— BRIEF —
Without changing a single word, set down all of the records.

— PROVIDED DATA —
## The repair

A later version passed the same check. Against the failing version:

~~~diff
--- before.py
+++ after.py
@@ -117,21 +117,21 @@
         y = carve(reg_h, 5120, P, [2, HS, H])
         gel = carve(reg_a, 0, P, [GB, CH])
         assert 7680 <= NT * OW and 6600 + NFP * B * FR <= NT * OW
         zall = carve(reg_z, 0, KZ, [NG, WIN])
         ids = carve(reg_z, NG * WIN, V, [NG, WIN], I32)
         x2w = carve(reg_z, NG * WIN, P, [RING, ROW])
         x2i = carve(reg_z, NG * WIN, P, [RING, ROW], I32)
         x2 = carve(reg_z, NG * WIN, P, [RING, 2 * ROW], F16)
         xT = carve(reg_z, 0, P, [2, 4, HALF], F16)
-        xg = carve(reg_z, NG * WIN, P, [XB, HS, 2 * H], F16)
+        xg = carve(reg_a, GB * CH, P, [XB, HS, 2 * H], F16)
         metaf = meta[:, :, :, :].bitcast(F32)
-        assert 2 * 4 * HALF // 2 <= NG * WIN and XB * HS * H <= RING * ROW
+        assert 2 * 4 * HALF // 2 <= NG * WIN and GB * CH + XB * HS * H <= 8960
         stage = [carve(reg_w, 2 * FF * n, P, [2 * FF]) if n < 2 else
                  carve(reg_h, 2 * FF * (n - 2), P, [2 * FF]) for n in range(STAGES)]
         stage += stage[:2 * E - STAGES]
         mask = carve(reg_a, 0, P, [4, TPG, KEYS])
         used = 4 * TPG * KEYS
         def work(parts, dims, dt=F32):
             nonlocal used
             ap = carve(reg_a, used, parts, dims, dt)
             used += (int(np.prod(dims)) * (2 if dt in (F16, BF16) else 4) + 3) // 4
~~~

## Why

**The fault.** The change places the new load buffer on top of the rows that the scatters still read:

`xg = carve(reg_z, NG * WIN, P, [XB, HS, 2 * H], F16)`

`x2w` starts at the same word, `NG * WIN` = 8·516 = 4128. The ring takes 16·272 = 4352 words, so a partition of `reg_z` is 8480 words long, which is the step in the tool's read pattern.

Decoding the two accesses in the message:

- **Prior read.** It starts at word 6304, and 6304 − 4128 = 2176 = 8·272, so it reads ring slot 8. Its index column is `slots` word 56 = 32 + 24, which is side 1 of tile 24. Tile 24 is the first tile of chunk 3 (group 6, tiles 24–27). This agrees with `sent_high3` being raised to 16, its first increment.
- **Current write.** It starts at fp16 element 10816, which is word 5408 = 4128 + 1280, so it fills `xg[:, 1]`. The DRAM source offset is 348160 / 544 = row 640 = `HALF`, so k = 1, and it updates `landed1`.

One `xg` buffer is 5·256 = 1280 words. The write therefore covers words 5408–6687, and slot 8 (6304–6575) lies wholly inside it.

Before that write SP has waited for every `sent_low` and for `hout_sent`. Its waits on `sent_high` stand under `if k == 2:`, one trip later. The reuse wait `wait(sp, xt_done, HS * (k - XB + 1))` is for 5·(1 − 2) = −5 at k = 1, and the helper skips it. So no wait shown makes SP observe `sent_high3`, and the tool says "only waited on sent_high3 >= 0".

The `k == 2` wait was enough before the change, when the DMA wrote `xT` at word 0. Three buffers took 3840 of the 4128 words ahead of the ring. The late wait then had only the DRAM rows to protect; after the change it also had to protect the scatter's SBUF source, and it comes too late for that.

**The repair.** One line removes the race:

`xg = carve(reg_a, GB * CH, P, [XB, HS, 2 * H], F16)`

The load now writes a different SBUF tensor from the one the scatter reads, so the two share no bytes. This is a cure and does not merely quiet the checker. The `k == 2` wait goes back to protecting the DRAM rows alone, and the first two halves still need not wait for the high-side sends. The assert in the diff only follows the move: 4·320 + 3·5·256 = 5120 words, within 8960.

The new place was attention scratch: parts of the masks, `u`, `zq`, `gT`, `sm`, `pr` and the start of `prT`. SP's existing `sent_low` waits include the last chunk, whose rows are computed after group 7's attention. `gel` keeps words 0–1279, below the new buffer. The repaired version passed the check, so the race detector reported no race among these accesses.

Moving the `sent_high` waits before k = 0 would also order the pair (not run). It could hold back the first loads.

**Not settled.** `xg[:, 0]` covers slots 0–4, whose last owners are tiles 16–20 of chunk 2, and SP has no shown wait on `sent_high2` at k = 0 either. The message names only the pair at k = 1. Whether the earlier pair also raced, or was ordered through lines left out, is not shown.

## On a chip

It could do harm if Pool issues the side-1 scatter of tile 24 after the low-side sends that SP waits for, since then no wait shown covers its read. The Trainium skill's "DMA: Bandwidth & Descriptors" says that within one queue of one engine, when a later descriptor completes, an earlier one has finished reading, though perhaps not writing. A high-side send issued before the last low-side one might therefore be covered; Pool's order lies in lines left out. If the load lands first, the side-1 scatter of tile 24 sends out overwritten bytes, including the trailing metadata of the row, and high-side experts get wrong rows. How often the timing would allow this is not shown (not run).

— RESULT OF THIS TASK —
## The repair

A later version passed the same check. Against the failing version:

~~~diff
--- before.py
+++ after.py
@@ -117,21 +117,21 @@
         y = carve(reg_h, 5120, P, [2, HS, H])
         gel = carve(reg_a, 0, P, [GB, CH])
         assert 7680 <= NT * OW and 6600 + NFP * B * FR <= NT * OW
         zall = carve(reg_z, 0, KZ, [NG, WIN])
         ids = carve(reg_z, NG * WIN, V, [NG, WIN], I32)
         x2w = carve(reg_z, NG * WIN, P, [RING, ROW])
         x2i = carve(reg_z, NG * WIN, P, [RING, ROW], I32)
         x2 = carve(reg_z, NG * WIN, P, [RING, 2 * ROW], F16)
         xT = carve(reg_z, 0, P, [2, 4, HALF], F16)
-        xg = carve(reg_z, NG * WIN, P, [XB, HS, 2 * H], F16)
+        xg = carve(reg_a, GB * CH, P, [XB, HS, 2 * H], F16)
         metaf = meta[:, :, :, :].bitcast(F32)
-        assert 2 * 4 * HALF // 2 <= NG * WIN and XB * HS * H <= RING * ROW
+        assert 2 * 4 * HALF // 2 <= NG * WIN and GB * CH + XB * HS * H <= 8960
         stage = [carve(reg_w, 2 * FF * n, P, [2 * FF]) if n < 2 else
                  carve(reg_h, 2 * FF * (n - 2), P, [2 * FF]) for n in range(STAGES)]
         stage += stage[:2 * E - STAGES]
         mask = carve(reg_a, 0, P, [4, TPG, KEYS])
         used = 4 * TPG * KEYS
         def work(parts, dims, dt=F32):
             nonlocal used
             ap = carve(reg_a, used, parts, dims, dt)
             used += (int(np.prod(dims)) * (2 if dt in (F16, BF16) else 4) + 3) // 4
~~~

## Why

**The fault.** The change places the new load buffer on top of the rows that the scatters still read:

`xg = carve(reg_z, NG * WIN, P, [XB, HS, 2 * H], F16)`

`x2w` starts at the same word, `NG * WIN` = 8·516 = 4128. The ring takes 16·272 = 4352 words, so a partition of `reg_z` is 8480 words long, which is the step in the tool's read pattern.

Decoding the two accesses in the message:

- **Prior read.** It starts at word 6304, and 6304 − 4128 = 2176 = 8·272, so it reads ring slot 8. Its index column is `slots` word 56 = 32 + 24, which is side 1 of tile 24. Tile 24 is the first tile of chunk 3 (group 6, tiles 24–27). This agrees with `sent_high3` being raised to 16, its first increment.
- **Current write.** It starts at fp16 element 10816, which is word 5408 = 4128 + 1280, so it fills `xg[:, 1]`. The DRAM source offset is 348160 / 544 = row 640 = `HALF`, so k = 1, and it updates `landed1`.

One `xg` buffer is 5·256 = 1280 words. The write therefore covers words 5408–6687, and slot 8 (6304–6575) lies wholly inside it.

Before that write SP has waited for every `sent_low` and for `hout_sent`. Its waits on `sent_high` stand under `if k == 2:`, one trip later. The reuse wait `wait(sp, xt_done, HS * (k - XB + 1))` is for 5·(1 − 2) = −5 at k = 1, and the helper skips it. So no wait shown makes SP observe `sent_high3`, and the tool says "only waited on sent_high3 >= 0".

The `k == 2` wait was enough before the change, when the DMA wrote `xT` at word 0. Three buffers took 3840 of the 4128 words ahead of the ring. The late wait then had only the DRAM rows to protect; after the change it also had to protect the scatter's SBUF source, and it comes too late for that.

**The repair.** One line removes the race:

`xg = carve(reg_a, GB * CH, P, [XB, HS, 2 * H], F16)`

The load now writes a different SBUF tensor from the one the scatter reads, so the two share no bytes. This is a cure and does not merely quiet the checker. The `k == 2` wait goes back to protecting the DRAM rows alone, and the first two halves still need not wait for the high-side sends. The assert in the diff only follows the move: 4·320 + 3·5·256 = 5120 words, within 8960.

The new place was attention scratch: parts of the masks, `u`, `zq`, `gT`, `sm`, `pr` and the start of `prT`. SP's existing `sent_low` waits include the last chunk, whose rows are computed after group 7's attention. `gel` keeps words 0–1279, below the new buffer. The repaired version passed the check, so the race detector reported no race among these accesses.

Moving the `sent_high` waits before k = 0 would also order the pair (not run). It could hold back the first loads.

**Not settled.** `xg[:, 0]` covers slots 0–4, whose last owners are tiles 16–20 of chunk 2, and SP has no shown wait on `sent_high2` at k = 0 either. The message names only the pair at k = 1. Whether the earlier pair also raced, or was ordered through lines left out, is not shown.

## On a chip

It could do harm if Pool issues the side-1 scatter of tile 24 after the low-side sends that SP waits for, since then no wait shown covers its read. The Trainium skill's "DMA: Bandwidth & Descriptors" says that within one queue of one engine, when a later descriptor completes, an earlier one has finished reading, though perhaps not writing. A high-side send issued before the last low-side one might therefore be covered; Pool's order lies in lines left out. If the load lands first, the side-1 scatter of tile 24 sends out overwritten bytes, including the trailing metadata of the row, and high-side experts get wrong rows. How often the timing would allow this is not shown (not run).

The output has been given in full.